■ EXERCISE BRIEF
Each line below from the one containing "dve.wait_ge(s_ev, 4 * mm + 1)" through the one containing "s_a22, 16 * it)" should be output exactly as it stands, and no other line should appear.

■ AVAILABLE DATA

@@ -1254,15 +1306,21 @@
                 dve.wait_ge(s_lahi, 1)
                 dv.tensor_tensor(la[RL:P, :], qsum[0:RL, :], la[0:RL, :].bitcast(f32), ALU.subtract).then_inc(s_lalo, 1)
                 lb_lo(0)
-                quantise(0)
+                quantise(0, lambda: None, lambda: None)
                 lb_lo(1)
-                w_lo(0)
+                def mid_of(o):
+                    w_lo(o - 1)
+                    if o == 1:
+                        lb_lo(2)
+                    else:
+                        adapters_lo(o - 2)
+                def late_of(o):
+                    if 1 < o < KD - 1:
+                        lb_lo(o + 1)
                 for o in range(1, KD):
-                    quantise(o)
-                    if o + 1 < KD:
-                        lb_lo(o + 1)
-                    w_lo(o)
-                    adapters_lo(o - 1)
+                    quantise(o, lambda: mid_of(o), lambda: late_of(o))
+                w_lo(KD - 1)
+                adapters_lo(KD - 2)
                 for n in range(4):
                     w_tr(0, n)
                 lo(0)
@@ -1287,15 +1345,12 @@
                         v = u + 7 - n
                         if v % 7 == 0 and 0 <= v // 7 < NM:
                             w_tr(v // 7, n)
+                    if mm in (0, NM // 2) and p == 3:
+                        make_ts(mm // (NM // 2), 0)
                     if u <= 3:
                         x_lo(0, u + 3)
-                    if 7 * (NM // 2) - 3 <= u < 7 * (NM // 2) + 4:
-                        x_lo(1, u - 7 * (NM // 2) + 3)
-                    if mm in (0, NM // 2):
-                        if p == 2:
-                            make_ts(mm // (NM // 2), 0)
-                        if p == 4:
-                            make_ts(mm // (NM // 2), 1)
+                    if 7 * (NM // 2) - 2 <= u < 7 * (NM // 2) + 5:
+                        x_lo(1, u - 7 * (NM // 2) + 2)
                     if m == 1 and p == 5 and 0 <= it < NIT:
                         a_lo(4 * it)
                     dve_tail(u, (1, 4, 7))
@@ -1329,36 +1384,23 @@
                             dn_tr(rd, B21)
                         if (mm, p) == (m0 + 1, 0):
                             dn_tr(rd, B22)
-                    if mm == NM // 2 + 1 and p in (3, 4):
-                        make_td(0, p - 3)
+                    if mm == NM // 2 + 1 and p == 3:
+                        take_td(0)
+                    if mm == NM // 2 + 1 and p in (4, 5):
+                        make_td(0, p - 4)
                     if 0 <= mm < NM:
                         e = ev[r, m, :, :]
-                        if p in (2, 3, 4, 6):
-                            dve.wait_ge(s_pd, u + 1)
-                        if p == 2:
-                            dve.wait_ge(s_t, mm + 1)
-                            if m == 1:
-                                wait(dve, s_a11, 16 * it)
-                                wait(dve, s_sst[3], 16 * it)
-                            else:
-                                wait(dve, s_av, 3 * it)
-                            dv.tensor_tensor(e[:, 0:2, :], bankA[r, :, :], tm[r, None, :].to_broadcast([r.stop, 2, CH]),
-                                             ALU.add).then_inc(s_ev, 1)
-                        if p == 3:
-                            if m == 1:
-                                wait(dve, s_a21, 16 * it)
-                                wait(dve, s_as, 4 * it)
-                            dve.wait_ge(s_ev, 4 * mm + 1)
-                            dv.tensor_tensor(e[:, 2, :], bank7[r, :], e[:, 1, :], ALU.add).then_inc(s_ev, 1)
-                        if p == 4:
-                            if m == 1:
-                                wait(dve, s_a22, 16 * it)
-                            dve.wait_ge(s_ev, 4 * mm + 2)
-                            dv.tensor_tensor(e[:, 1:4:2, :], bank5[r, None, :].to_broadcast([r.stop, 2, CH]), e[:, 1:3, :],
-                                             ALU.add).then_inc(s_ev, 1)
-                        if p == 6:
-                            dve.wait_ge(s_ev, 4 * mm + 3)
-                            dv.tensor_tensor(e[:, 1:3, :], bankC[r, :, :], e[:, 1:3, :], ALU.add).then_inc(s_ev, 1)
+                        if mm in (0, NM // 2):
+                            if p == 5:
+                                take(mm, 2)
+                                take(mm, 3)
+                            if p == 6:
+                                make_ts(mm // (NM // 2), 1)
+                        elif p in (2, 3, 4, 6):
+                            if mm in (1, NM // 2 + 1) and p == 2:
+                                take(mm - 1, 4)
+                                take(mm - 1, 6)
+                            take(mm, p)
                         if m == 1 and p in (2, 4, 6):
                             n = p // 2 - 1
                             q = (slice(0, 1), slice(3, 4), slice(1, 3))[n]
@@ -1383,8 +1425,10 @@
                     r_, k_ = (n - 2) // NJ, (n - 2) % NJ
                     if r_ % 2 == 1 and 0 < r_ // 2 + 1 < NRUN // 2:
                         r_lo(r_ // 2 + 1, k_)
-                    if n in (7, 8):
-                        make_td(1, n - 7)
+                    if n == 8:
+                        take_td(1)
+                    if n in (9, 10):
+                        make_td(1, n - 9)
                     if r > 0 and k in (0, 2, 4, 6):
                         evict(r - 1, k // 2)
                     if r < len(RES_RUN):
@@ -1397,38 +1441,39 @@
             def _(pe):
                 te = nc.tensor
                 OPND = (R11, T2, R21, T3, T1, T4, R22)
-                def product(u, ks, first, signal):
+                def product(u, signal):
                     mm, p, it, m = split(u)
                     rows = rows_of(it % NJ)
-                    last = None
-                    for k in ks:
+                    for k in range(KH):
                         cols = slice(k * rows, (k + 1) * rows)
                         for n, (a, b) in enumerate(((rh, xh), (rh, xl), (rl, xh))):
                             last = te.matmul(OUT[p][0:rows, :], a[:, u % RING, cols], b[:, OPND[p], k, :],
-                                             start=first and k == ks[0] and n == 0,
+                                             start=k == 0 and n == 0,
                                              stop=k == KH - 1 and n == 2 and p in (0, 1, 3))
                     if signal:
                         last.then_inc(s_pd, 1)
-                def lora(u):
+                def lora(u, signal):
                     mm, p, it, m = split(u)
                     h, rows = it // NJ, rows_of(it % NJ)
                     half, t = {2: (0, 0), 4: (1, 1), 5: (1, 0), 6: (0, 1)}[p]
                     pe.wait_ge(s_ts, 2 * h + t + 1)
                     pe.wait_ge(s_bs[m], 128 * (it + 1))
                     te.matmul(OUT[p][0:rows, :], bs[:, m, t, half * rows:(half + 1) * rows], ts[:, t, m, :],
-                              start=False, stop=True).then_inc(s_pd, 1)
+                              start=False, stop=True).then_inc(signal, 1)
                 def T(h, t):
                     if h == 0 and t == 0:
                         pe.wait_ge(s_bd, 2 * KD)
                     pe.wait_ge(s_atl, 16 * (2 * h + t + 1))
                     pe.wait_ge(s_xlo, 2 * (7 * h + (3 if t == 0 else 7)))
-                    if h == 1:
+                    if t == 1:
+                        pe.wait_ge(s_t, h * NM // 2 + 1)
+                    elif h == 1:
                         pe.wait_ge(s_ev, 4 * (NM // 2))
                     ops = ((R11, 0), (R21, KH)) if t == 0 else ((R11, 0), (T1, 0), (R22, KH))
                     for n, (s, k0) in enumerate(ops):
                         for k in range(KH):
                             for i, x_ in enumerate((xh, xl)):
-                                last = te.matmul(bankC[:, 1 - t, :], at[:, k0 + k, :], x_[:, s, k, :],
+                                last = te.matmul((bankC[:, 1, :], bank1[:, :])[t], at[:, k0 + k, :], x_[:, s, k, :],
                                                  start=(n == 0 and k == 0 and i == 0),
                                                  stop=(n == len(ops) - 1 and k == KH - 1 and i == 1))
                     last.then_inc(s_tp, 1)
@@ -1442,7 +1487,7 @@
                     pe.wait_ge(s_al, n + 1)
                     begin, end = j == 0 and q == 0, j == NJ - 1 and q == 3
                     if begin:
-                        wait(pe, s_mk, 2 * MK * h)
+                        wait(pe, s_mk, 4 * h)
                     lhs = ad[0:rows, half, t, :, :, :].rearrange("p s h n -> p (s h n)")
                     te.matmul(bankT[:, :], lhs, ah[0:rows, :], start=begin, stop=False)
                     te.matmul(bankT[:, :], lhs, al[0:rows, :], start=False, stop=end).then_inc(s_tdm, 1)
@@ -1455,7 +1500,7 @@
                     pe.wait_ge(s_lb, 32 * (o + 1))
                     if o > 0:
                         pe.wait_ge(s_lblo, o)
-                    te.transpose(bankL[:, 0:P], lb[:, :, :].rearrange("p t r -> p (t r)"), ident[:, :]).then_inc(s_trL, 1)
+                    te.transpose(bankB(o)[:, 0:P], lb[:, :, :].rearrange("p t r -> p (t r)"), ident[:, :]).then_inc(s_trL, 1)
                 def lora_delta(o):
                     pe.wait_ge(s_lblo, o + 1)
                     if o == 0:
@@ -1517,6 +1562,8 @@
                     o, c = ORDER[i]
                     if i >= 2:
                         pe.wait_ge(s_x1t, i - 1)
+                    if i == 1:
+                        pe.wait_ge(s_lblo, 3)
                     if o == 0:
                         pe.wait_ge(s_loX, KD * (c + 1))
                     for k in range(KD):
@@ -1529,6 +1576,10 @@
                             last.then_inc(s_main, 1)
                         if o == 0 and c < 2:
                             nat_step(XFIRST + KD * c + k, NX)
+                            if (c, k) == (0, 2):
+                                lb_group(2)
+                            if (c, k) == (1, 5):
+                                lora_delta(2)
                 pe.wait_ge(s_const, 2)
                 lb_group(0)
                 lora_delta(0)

■ SOLUTION FOR THIS PROBLEM
-                            dve.wait_ge(s_ev, 4 * mm + 1)
-                            dv.tensor_tensor(e[:, 2, :], bank7[r, :], e[:, 1, :], ALU.add).then_inc(s_ev, 1)
-                        if p == 4:
-                            if m == 1:
-                                wait(dve, s_a22, 16 * it)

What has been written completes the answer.